PSINext: So NAO32 is a means for you to preserve memory while at the same time retaining image quality, is that correct?

Marco: Correct. The main idea behind NAO32 is that we want to trade shading power to regain memory space and bandwidth (very precious resources on a console). So instead of encoding our HDR colors into a FP16 or FP32 frame buffer, we devised a scheme to use RSX pixel shading units to convert an RGB color in a CIE Luv color that only requires a common RGBA8 frame buffer (4 bytes per pixel, half the space of a FP16 pixel) to be fully stored.

The quality of this format is really outstanding. Even if it uses half the space/bandwidth of common HDR rendering solutions, it really makes no compromises at all in image quality.

There's no magic here: HDR rendering costs are shifted from memory to shaders, and so our shaders are a bit longer now (between 3 and 5 cycles). We believe it's a very good trade-off. Furthermore, it enables HDR rendering and multisample anti-aliasing on GPUs that do not natively support AA with floating point render targets such as FP16 and FP32.

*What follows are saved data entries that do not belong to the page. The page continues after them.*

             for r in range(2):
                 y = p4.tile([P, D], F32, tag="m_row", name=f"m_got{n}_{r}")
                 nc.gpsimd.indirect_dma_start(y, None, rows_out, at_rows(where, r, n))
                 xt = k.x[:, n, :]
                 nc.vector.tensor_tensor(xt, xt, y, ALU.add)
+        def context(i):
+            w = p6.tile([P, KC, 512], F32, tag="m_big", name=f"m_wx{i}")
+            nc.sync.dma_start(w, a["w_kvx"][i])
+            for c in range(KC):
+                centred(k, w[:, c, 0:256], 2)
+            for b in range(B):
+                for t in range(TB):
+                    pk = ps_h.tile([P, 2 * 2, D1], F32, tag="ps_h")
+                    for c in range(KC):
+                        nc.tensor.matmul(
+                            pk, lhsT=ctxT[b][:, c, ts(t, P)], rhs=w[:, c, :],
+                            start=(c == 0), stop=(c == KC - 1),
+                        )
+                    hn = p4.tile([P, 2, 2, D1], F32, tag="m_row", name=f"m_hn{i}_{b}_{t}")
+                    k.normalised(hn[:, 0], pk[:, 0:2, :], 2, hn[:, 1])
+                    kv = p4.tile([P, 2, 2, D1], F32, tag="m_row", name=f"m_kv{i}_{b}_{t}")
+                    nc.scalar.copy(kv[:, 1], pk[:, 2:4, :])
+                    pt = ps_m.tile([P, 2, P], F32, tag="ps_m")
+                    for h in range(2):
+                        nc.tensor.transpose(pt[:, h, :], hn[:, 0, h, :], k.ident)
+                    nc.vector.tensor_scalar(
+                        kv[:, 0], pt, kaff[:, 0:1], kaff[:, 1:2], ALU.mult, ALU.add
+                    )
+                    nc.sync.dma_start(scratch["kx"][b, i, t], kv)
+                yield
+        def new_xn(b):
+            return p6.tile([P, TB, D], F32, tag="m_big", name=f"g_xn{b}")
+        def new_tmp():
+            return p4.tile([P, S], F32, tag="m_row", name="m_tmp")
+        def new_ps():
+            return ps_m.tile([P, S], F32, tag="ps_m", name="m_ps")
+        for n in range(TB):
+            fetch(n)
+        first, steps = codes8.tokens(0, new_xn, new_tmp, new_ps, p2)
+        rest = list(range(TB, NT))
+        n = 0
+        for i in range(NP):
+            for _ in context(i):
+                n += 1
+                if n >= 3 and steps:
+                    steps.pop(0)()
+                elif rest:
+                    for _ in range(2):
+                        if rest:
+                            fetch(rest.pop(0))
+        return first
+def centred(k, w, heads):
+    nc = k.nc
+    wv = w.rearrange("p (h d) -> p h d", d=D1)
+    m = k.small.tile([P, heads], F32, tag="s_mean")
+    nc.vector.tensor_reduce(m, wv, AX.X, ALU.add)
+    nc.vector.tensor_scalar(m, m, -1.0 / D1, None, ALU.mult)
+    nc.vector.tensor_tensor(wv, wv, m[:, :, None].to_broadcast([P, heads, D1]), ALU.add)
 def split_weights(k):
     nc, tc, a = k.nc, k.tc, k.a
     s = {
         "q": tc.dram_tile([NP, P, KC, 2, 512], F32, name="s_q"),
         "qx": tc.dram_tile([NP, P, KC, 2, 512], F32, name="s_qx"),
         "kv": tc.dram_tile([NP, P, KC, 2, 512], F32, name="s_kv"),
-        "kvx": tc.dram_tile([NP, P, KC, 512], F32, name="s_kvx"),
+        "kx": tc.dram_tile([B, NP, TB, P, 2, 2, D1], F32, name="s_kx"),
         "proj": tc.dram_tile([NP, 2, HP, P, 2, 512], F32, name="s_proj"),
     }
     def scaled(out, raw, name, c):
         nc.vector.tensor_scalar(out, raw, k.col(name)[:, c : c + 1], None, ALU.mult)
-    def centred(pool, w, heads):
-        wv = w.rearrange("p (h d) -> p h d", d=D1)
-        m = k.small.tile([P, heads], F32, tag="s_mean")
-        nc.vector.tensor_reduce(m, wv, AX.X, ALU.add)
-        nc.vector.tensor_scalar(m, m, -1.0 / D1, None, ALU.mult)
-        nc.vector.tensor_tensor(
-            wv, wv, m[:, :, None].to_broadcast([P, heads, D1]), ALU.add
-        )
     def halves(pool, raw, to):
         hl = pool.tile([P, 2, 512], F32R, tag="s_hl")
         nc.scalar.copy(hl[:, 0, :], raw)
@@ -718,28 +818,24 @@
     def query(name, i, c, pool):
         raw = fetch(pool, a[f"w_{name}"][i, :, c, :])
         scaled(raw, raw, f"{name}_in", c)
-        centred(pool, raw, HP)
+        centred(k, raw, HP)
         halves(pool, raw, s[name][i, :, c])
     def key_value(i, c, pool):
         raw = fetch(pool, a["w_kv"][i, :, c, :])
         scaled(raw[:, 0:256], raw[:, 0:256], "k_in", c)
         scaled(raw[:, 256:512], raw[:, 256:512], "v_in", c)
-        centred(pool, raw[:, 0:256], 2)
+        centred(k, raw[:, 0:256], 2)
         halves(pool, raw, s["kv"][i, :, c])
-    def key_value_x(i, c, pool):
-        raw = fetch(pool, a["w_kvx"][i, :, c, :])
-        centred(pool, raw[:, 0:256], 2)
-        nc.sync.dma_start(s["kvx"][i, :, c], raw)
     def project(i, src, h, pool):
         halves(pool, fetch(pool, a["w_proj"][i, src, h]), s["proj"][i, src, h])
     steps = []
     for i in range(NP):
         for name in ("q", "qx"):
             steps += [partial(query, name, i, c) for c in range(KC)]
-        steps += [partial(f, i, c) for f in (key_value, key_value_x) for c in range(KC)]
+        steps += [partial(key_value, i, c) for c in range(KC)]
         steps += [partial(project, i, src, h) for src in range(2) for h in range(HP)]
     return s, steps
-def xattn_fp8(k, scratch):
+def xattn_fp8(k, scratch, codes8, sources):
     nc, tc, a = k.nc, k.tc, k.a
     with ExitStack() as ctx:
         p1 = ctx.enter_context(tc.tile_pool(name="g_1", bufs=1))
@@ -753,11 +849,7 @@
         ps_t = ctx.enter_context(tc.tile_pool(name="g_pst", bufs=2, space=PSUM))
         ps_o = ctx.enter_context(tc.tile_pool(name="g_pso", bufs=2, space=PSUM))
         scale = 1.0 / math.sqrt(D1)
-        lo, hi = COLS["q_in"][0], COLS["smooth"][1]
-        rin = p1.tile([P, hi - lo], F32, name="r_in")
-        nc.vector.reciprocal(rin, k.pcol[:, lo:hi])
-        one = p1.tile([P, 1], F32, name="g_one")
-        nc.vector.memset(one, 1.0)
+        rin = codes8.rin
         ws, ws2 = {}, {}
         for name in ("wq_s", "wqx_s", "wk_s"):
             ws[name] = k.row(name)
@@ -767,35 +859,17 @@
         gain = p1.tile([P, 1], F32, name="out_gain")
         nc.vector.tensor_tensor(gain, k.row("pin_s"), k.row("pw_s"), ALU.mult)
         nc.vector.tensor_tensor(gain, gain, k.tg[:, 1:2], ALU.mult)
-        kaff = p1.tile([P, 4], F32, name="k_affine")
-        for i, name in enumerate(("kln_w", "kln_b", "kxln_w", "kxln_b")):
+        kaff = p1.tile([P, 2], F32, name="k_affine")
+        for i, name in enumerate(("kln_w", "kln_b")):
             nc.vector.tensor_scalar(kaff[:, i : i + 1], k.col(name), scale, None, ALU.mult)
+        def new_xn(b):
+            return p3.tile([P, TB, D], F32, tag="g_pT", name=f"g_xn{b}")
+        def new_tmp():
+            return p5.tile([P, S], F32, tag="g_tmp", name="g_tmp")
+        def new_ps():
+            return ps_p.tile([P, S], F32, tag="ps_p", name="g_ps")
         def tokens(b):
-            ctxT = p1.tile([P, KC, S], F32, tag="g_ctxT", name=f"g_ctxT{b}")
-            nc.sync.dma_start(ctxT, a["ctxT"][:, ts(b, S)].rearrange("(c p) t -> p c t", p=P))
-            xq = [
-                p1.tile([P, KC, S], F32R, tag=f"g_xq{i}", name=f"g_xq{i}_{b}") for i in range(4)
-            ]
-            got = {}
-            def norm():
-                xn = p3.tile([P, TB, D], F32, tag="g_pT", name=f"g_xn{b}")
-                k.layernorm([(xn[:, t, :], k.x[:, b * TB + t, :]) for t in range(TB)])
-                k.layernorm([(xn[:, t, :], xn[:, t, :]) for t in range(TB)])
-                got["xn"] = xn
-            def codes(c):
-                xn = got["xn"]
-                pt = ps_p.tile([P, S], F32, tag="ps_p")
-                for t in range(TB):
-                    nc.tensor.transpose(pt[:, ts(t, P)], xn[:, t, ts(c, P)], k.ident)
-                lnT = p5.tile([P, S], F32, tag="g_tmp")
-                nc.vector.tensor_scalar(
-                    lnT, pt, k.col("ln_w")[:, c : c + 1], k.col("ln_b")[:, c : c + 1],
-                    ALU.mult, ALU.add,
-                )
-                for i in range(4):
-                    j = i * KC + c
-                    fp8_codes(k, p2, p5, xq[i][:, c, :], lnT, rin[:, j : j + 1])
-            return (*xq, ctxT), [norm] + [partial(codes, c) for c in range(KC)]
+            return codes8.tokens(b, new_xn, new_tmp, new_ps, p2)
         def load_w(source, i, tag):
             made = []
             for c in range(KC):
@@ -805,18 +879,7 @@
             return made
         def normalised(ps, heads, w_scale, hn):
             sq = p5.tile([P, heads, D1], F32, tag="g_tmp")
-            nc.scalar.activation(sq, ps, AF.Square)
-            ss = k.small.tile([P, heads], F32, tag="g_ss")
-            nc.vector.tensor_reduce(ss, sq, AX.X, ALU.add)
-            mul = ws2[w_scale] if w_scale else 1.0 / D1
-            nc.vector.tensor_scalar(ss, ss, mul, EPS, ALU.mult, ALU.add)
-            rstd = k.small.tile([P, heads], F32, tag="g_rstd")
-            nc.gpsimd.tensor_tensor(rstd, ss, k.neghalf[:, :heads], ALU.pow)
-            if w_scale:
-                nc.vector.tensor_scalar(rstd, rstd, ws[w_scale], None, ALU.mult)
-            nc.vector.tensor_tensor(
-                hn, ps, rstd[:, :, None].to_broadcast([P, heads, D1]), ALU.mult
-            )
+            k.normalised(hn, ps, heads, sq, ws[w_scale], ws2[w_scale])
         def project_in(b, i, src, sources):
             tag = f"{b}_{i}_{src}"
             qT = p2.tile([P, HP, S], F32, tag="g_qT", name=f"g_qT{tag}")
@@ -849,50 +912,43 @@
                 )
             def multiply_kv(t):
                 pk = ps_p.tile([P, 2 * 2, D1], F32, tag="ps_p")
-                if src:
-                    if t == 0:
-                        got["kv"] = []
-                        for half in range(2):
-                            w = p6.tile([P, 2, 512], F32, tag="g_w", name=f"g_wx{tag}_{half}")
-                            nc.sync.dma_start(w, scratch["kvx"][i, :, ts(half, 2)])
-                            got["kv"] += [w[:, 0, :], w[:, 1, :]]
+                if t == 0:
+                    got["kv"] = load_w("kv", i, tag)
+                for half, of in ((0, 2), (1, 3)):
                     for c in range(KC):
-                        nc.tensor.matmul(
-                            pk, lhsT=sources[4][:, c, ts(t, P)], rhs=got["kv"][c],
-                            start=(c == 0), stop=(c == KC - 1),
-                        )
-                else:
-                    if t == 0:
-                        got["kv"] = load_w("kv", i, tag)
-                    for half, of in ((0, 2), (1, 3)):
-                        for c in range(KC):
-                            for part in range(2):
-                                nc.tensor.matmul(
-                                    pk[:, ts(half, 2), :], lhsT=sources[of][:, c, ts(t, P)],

We also developed a faster 3 bytes per pixel version called NAO24 (predictable, isn't it?) that supports a narrower dynamic range with less accuracy. And although the quality was quite decent in most cases, we decided against making any compromises, and so in the end we did not use it.

My final answer is totally positive: NAO32 can be considered a real HDR format.

I'm wondering if this interviewer isn't Titanio..perhaps arranged from B3D PM's or the like in fact..

Edit: It's Xbdestroya apparantly..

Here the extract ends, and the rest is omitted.